Regulators at the European level have voted to extend the copyright in sound recordings for a further 20 years. In so doing, they have more or less condemned the vast majority of music to the dustbins of history.
This Wired UK article explains:
But a government-backed, independent review of copyright doesn’t agree. A 2006 Gowers Review of Intellectual Property said, “The European Commission should retain the length of protection on sound recordings and performers’ rights at 50 years”In its conclusion, the review says, “it is our view that a term extension will likely result in a net loss to UK society as a whole”, arguing that while retrospective extensions would line the pockets of the largest record producers, money to individual performers would be minimal and the cost to the consumer would be massive.
But that report has mattered little, as regulators in the EU have given the thumbs up to extending copyright terms to 70 years. On 12 September 2011, a Council of Ministers will have the final say and if they rubber-stamp the changes, member states will be required to write them into law by 2014.
What this might mean is that people who played on the tiny fraction of recordings from over 50 years ago that are still commercially viable may be able to sustain a trickle of income from it. If they were 25 when they played guitar on a pop hit that still shows up on compilations, they might be able to buy themselves a beer as a result of that in their 90s. Hooray.

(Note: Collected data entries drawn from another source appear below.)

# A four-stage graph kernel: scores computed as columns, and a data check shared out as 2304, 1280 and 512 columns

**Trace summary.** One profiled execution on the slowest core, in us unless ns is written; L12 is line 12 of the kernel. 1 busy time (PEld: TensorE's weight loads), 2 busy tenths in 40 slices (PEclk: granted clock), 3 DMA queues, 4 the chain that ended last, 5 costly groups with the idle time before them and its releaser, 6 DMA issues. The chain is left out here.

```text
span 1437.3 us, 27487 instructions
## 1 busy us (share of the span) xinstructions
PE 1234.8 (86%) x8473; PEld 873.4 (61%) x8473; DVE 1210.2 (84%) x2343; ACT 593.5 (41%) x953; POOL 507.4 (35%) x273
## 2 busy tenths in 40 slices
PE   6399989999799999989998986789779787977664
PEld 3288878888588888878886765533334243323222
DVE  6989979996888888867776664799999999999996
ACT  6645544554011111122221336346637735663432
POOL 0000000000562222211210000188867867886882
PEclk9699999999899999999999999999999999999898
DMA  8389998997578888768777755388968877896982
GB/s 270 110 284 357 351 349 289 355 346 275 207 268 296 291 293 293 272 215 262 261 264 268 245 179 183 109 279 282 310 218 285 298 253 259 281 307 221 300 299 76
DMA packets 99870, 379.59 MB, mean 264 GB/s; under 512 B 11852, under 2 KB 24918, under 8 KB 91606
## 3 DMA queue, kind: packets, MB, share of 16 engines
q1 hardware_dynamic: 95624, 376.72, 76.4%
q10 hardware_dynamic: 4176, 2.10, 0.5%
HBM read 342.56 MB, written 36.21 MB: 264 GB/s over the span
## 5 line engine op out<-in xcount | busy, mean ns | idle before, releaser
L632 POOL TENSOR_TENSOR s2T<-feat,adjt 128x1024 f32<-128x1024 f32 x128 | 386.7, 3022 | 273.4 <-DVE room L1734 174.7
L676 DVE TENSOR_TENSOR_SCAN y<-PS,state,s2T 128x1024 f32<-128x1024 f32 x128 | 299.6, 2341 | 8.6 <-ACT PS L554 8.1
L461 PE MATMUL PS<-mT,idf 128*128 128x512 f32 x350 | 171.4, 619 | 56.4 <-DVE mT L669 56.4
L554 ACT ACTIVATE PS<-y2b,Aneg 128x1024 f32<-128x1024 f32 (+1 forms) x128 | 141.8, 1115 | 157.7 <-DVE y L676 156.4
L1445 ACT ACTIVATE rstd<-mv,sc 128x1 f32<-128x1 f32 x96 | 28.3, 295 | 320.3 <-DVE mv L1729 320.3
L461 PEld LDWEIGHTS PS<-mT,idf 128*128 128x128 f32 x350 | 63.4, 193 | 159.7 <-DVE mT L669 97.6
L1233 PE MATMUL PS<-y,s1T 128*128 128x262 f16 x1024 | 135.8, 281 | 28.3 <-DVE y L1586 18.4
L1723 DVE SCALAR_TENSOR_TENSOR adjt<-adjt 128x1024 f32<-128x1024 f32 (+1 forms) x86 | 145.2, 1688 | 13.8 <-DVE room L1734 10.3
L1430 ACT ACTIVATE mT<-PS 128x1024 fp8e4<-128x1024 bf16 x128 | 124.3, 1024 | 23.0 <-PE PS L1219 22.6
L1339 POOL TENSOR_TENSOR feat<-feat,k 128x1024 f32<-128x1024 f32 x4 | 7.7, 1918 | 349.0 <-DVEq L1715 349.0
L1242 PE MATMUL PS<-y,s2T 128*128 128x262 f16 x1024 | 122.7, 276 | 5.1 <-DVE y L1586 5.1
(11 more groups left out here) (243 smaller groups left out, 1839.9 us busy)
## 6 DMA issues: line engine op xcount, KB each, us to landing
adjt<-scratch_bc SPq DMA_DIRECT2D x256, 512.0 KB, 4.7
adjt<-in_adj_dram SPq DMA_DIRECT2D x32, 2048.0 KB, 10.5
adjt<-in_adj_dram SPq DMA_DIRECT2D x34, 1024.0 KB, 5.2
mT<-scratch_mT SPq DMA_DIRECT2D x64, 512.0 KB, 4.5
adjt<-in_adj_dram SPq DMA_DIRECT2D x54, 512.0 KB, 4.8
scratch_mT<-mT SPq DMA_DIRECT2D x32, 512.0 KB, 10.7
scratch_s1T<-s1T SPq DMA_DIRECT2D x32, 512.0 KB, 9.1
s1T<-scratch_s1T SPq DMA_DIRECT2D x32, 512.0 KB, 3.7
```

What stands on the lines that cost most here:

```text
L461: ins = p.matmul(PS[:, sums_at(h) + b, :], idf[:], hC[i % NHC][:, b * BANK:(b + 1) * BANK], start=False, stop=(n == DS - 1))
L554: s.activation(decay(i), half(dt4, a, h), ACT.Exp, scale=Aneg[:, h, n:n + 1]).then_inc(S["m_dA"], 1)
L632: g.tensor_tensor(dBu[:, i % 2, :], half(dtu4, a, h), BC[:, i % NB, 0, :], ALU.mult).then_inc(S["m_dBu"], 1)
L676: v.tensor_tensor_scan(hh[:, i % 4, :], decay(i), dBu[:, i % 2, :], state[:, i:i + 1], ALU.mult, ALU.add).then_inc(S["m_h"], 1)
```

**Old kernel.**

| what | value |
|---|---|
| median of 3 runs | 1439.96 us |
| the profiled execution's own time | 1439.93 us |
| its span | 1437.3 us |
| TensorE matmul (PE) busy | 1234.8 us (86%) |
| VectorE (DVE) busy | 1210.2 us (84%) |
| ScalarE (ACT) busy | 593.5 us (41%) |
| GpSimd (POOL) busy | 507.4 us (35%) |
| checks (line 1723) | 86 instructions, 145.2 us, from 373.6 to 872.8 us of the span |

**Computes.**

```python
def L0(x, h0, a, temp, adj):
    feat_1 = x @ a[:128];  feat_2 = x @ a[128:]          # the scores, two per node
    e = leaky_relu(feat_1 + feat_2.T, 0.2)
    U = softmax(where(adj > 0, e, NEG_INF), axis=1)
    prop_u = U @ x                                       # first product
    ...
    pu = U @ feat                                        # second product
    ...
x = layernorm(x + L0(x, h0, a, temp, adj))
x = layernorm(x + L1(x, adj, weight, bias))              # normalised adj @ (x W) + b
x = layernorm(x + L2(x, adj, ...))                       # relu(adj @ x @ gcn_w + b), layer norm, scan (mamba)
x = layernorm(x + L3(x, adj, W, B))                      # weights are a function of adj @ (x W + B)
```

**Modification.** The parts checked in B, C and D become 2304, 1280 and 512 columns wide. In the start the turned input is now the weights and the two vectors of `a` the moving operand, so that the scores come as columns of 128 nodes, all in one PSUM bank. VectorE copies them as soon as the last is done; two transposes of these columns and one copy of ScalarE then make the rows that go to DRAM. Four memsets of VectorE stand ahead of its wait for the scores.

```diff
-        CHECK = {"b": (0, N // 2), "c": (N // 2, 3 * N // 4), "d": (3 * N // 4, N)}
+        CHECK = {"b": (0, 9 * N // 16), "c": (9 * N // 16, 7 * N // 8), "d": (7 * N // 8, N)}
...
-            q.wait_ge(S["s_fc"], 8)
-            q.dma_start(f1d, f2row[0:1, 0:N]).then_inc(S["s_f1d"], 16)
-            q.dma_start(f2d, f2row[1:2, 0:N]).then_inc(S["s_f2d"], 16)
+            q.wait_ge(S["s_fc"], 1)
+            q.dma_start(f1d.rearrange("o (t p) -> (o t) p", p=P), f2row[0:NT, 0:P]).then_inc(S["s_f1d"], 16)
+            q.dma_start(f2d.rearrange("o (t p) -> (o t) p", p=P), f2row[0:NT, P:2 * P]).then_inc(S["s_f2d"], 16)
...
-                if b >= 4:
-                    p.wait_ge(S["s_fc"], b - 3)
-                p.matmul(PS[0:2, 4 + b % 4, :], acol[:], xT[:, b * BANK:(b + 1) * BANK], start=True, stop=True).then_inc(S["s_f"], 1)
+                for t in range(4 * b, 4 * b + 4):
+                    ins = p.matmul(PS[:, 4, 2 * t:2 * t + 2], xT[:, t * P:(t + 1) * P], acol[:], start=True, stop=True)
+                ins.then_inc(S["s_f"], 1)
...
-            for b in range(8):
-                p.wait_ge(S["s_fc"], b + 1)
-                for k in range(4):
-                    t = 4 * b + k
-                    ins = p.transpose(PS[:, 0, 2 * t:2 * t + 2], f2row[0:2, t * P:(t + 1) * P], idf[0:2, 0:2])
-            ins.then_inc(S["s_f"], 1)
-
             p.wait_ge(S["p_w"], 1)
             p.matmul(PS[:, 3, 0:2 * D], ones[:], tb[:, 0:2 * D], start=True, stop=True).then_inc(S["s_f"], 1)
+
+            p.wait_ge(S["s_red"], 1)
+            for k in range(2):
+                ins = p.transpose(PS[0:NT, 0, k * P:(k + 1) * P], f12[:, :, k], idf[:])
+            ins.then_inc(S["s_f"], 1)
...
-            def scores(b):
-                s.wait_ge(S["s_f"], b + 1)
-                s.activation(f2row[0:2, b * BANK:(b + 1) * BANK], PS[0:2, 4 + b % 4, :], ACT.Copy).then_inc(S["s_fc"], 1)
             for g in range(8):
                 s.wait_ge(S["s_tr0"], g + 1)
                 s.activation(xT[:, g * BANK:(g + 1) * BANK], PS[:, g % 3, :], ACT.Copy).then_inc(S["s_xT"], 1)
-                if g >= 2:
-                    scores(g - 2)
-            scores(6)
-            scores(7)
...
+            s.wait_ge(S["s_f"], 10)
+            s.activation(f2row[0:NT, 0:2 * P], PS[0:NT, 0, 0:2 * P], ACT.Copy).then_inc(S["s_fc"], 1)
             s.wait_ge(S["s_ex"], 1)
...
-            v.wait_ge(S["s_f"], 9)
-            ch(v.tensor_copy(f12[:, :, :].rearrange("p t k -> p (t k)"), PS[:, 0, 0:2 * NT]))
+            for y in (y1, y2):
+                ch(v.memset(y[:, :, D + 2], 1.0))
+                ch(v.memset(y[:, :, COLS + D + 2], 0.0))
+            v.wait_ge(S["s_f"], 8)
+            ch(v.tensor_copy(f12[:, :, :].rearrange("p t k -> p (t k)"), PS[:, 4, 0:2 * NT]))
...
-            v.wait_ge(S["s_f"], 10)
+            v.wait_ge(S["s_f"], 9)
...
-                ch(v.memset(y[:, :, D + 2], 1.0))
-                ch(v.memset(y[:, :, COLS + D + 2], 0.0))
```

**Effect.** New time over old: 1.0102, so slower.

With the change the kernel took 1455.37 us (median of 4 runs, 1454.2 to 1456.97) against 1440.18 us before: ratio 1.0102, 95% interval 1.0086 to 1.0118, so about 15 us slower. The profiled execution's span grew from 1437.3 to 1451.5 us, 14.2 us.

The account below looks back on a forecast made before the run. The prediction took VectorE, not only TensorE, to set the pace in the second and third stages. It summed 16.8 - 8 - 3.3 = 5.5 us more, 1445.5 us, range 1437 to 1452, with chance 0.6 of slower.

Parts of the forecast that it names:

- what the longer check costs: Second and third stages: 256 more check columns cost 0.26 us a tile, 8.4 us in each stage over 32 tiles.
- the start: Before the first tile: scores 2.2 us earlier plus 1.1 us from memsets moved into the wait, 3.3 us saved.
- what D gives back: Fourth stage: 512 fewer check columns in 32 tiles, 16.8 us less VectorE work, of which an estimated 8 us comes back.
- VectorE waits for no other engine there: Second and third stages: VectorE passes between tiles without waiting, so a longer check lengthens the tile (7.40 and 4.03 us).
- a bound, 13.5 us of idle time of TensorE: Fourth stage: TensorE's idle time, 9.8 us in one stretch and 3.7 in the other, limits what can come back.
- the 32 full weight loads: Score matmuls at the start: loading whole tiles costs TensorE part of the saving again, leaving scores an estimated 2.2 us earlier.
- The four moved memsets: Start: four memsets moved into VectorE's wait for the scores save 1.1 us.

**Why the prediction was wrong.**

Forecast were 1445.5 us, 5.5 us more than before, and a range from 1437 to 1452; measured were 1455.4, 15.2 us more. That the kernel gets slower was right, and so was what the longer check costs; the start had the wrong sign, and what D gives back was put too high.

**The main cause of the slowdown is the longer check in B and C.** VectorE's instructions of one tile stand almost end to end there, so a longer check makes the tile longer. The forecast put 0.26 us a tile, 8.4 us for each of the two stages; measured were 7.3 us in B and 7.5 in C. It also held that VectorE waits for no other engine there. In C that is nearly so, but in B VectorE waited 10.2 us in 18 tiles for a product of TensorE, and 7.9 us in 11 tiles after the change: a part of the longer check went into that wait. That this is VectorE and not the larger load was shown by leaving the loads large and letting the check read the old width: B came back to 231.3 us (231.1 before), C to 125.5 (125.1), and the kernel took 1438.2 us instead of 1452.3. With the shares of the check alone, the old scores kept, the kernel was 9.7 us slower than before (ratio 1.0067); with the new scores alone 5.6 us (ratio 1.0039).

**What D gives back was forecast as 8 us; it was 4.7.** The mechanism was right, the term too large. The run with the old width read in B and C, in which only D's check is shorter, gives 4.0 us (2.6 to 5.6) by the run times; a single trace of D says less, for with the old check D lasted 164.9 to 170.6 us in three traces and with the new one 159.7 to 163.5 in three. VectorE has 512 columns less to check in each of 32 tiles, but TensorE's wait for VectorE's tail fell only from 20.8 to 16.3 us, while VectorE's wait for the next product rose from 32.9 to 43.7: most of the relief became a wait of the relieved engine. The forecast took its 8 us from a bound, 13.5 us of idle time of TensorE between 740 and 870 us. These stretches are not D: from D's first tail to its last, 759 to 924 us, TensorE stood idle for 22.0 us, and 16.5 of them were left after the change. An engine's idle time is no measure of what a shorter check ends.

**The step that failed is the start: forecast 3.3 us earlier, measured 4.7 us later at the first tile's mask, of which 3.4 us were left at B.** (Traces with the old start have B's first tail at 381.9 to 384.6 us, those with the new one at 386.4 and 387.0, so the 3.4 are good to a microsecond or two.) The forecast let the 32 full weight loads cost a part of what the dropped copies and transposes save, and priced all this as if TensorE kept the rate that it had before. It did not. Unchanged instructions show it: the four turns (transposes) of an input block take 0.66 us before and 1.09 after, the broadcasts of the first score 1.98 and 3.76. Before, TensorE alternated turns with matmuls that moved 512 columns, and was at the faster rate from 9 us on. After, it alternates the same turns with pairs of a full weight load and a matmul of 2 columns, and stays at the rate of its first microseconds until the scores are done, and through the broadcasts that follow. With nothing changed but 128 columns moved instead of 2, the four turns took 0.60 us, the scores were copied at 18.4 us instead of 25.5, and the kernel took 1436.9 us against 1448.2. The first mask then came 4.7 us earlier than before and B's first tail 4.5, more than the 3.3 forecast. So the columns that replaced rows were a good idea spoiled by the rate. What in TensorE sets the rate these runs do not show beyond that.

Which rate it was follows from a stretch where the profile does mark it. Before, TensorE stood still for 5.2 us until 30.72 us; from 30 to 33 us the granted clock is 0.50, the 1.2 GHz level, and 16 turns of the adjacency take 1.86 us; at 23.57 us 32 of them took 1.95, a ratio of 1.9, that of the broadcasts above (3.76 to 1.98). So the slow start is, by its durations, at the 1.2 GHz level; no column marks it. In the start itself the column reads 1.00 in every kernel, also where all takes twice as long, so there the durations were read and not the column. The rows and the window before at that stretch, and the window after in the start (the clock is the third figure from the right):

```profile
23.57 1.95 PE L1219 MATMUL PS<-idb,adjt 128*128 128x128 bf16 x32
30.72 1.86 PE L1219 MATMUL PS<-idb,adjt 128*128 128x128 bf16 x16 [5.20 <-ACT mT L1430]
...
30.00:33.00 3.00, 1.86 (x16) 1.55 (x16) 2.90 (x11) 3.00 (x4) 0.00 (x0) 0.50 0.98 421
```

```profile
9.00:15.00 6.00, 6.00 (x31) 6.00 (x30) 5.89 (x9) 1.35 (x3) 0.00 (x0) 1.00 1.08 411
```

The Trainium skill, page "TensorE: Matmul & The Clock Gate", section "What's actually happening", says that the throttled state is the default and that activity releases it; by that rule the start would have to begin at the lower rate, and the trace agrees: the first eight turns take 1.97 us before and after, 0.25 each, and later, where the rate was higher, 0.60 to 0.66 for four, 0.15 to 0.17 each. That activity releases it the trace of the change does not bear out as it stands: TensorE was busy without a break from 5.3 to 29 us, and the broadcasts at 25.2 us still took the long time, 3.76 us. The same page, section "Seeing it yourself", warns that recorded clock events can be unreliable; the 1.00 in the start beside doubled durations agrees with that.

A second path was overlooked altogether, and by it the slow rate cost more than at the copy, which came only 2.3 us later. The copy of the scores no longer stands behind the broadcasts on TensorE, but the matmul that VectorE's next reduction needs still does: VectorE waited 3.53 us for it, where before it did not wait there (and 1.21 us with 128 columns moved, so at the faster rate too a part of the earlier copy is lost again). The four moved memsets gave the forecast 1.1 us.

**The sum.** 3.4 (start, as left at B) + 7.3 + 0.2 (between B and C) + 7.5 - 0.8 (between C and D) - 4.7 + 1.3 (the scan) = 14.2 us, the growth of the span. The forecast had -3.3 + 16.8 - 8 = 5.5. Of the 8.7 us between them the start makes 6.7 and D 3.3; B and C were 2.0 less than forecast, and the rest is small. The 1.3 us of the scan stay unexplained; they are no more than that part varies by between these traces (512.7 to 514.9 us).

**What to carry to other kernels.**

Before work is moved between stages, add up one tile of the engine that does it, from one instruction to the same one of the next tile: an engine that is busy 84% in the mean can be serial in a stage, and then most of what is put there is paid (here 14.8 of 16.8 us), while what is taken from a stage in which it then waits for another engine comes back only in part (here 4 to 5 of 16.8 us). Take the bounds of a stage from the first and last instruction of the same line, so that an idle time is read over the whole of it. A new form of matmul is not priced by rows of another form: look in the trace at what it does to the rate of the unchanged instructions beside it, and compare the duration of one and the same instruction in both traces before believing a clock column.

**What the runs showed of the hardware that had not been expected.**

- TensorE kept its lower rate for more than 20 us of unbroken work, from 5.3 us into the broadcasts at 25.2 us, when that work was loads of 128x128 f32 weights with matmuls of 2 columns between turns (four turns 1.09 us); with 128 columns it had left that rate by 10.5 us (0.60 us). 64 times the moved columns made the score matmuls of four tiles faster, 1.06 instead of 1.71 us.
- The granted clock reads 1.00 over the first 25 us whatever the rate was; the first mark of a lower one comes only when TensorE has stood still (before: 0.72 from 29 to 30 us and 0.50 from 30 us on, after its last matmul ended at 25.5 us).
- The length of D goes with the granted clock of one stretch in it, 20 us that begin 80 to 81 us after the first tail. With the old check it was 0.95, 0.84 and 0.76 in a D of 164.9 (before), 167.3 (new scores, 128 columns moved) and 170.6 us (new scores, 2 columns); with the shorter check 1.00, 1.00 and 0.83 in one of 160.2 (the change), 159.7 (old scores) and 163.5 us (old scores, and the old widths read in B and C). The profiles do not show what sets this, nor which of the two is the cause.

Of course, most of them won’t because the deals they signed at the time means that virtually all income returns to the major labels instead. But let’s leave that inconvenient fact aside for a moment.
What this also means is that the overwhelming majority of music from over 50 years ago that is NOT commercially exploited by the major record labels also remains out of the public domain. And because it is still owned by the labels, it is retained in their vaults. On magnetic tape. Decaying – never to be heard again.
Deleted by legislation.
As Steve Lawson points out, the compositions are still life of the author plus 70 years, so reissuing the recordings in the public domain would generate more for the songwriters. But this decision is not made for the benefit of songwriters, composers, audiences, music researchers or for the benefit of culture.
It is a profoundly anti-music decision.
Worse, the Musicians Union – a body purporting to represent the interests of their members – have decided to side with the BPI in their support of this copyright extension, confirming their status as pro-popstar, pro-corporate entertainment complex and pro-copyright maximisation… but utterly anti-music, and anti-musician.
I know some good people in the MU, and I can think of good reasons to be a member. But at a public policy level, the Musicians Union has become complicit in some of the worst decisions and campaigns that are not to the benefit of their members at all, but solely for the good of the corporate record industry.
I don’t think they have been fooled by BPI rhetoric. I don’t think they’re stupid. I didn’t say “deluded” – I said “complicit”.
So the question becomes… why?
One Response to “Copyright extension is anti-music”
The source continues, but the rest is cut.